◆ YOUR ASSIGNMENT: Print all entries precisely as they are written.
──────── SUPPLIED MATERIAL ────────
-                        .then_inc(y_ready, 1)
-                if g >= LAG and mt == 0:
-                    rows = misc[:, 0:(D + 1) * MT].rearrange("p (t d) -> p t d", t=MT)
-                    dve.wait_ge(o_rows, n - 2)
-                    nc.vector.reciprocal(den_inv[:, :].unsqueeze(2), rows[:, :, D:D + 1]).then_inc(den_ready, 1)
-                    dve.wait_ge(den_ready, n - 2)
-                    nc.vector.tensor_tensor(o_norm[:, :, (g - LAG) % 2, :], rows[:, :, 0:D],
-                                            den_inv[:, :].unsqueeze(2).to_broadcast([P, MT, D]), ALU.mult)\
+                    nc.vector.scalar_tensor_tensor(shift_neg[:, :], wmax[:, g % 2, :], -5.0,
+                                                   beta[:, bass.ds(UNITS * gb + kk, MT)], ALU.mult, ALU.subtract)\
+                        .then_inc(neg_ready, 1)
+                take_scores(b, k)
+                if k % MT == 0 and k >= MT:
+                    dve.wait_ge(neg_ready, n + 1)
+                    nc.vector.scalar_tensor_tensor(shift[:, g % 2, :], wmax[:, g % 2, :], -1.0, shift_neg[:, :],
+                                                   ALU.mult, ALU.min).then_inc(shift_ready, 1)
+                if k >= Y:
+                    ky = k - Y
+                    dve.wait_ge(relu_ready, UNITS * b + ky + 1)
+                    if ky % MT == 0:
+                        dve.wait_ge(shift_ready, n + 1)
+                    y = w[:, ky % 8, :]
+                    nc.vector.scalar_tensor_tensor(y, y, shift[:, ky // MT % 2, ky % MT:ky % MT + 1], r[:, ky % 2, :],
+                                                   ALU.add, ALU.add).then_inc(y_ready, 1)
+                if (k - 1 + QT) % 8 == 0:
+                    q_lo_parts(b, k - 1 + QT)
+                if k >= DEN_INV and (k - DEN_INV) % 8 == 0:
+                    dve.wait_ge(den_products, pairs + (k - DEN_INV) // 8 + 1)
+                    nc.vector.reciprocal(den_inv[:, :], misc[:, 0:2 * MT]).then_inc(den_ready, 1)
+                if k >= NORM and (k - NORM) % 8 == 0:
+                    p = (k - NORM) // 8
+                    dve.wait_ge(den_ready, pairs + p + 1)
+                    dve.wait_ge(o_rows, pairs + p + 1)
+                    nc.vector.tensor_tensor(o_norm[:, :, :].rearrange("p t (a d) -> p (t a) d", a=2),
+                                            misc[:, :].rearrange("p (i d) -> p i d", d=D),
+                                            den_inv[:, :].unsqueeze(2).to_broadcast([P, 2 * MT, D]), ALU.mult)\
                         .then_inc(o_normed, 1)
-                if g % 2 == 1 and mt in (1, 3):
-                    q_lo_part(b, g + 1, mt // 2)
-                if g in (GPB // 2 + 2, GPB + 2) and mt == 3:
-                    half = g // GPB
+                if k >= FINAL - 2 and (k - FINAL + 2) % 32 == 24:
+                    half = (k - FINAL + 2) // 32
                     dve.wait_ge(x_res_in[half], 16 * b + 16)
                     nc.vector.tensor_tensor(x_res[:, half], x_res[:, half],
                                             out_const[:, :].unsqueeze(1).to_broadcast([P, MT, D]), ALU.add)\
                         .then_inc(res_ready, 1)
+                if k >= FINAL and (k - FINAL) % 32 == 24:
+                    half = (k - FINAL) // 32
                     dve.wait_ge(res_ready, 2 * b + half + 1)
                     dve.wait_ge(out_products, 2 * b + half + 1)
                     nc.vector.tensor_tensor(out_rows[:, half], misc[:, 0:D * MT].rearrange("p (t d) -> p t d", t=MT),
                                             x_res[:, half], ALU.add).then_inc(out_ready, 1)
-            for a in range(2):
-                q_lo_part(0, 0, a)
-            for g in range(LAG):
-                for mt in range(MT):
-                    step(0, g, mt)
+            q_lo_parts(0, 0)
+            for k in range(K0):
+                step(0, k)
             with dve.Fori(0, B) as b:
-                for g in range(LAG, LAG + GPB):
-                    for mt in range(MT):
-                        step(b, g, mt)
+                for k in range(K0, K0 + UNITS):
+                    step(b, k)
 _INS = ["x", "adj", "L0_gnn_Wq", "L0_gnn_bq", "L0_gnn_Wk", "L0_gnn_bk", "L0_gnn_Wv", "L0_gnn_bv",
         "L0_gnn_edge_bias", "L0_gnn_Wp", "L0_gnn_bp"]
────────
◆ FINAL ANSWER:
-                        .then_inc(y_ready, 1)
-                if g >= LAG and mt == 0:
-                    rows = misc[:, 0:(D + 1) * MT].rearrange("p (t d) -> p t d", t=MT)
-                    dve.wait_ge(o_rows, n - 2)
-                    nc.vector.reciprocal(den_inv[:, :].unsqueeze(2), rows[:, :, D:D + 1]).then_inc(den_ready, 1)
-                    dve.wait_ge(den_ready, n - 2)
-                    nc.vector.tensor_tensor(o_norm[:, :, (g - LAG) % 2, :], rows[:, :, 0:D],
-                                            den_inv[:, :].unsqueeze(2).to_broadcast([P, MT, D]), ALU.mult)\
+                    nc.vector.scalar_tensor_tensor(shift_neg[:, :], wmax[:, g % 2, :], -5.0,
+                                                   beta[:, bass.ds(UNITS * gb + kk, MT)], ALU.mult, ALU.subtract)\
+                        .then_inc(neg_ready, 1)
+                take_scores(b, k)
+                if k % MT == 0 and k >= MT:
+                    dve.wait_ge(neg_ready, n + 1)
+                    nc.vector.scalar_tensor_tensor(shift[:, g % 2, :], wmax[:, g % 2, :], -1.0, shift_neg[:, :],
+                                                   ALU.mult, ALU.min).then_inc(shift_ready, 1)
+                if k >= Y:
+                    ky = k - Y
+                    dve.wait_ge(relu_ready, UNITS * b + ky + 1)
+                    if ky % MT == 0:
+                        dve.wait_ge(shift_ready, n + 1)
+                    y = w[:, ky % 8, :]
+                    nc.vector.scalar_tensor_tensor(y, y, shift[:, ky // MT % 2, ky % MT:ky % MT + 1], r[:, ky % 2, :],
+                                                   ALU.add, ALU.add).then_inc(y_ready, 1)
+                if (k - 1 + QT) % 8 == 0:
+                    q_lo_parts(b, k - 1 + QT)
+                if k >= DEN_INV and (k - DEN_INV) % 8 == 0:
+                    dve.wait_ge(den_products, pairs + (k - DEN_INV) // 8 + 1)
+                    nc.vector.reciprocal(den_inv[:, :], misc[:, 0:2 * MT]).then_inc(den_ready, 1)
+                if k >= NORM and (k - NORM) % 8 == 0:
+                    p = (k - NORM) // 8
+                    dve.wait_ge(den_ready, pairs + p + 1)
+                    dve.wait_ge(o_rows, pairs + p + 1)
+                    nc.vector.tensor_tensor(o_norm[:, :, :].rearrange("p t (a d) -> p (t a) d", a=2),
+                                            misc[:, :].rearrange("p (i d) -> p i d", d=D),
+                                            den_inv[:, :].unsqueeze(2).to_broadcast([P, 2 * MT, D]), ALU.mult)\
                         .then_inc(o_normed, 1)
-                if g % 2 == 1 and mt in (1, 3):
-                    q_lo_part(b, g + 1, mt // 2)
-                if g in (GPB // 2 + 2, GPB + 2) and mt == 3:
-                    half = g // GPB
+                if k >= FINAL - 2 and (k - FINAL + 2) % 32 == 24:
+                    half = (k - FINAL + 2) // 32
                     dve.wait_ge(x_res_in[half], 16 * b + 16)
                     nc.vector.tensor_tensor(x_res[:, half], x_res[:, half],
                                             out_const[:, :].unsqueeze(1).to_broadcast([P, MT, D]), ALU.add)\
                         .then_inc(res_ready, 1)
+                if k >= FINAL and (k - FINAL) % 32 == 24:
+                    half = (k - FINAL) // 32
                     dve.wait_ge(res_ready, 2 * b + half + 1)
                     dve.wait_ge(out_products, 2 * b + half + 1)
                     nc.vector.tensor_tensor(out_rows[:, half], misc[:, 0:D * MT].rearrange("p (t d) -> p t d", t=MT),
                                             x_res[:, half], ALU.add).then_inc(out_ready, 1)
-            for a in range(2):
-                q_lo_part(0, 0, a)
-            for g in range(LAG):
-                for mt in range(MT):
-                    step(0, g, mt)
+            q_lo_parts(0, 0)
+            for k in range(K0):
+                step(0, k)
             with dve.Fori(0, B) as b:
-                for g in range(LAG, LAG + GPB):
-                    for mt in range(MT):
-                        step(b, g, mt)
+                for k in range(K0, K0 + UNITS):
+                    step(b, k)
 _INS = ["x", "adj", "L0_gnn_Wq", "L0_gnn_bq", "L0_gnn_Wk", "L0_gnn_bk", "L0_gnn_Wv", "L0_gnn_bv",
         "L0_gnn_edge_bias", "L0_gnn_Wp", "L0_gnn_bp"]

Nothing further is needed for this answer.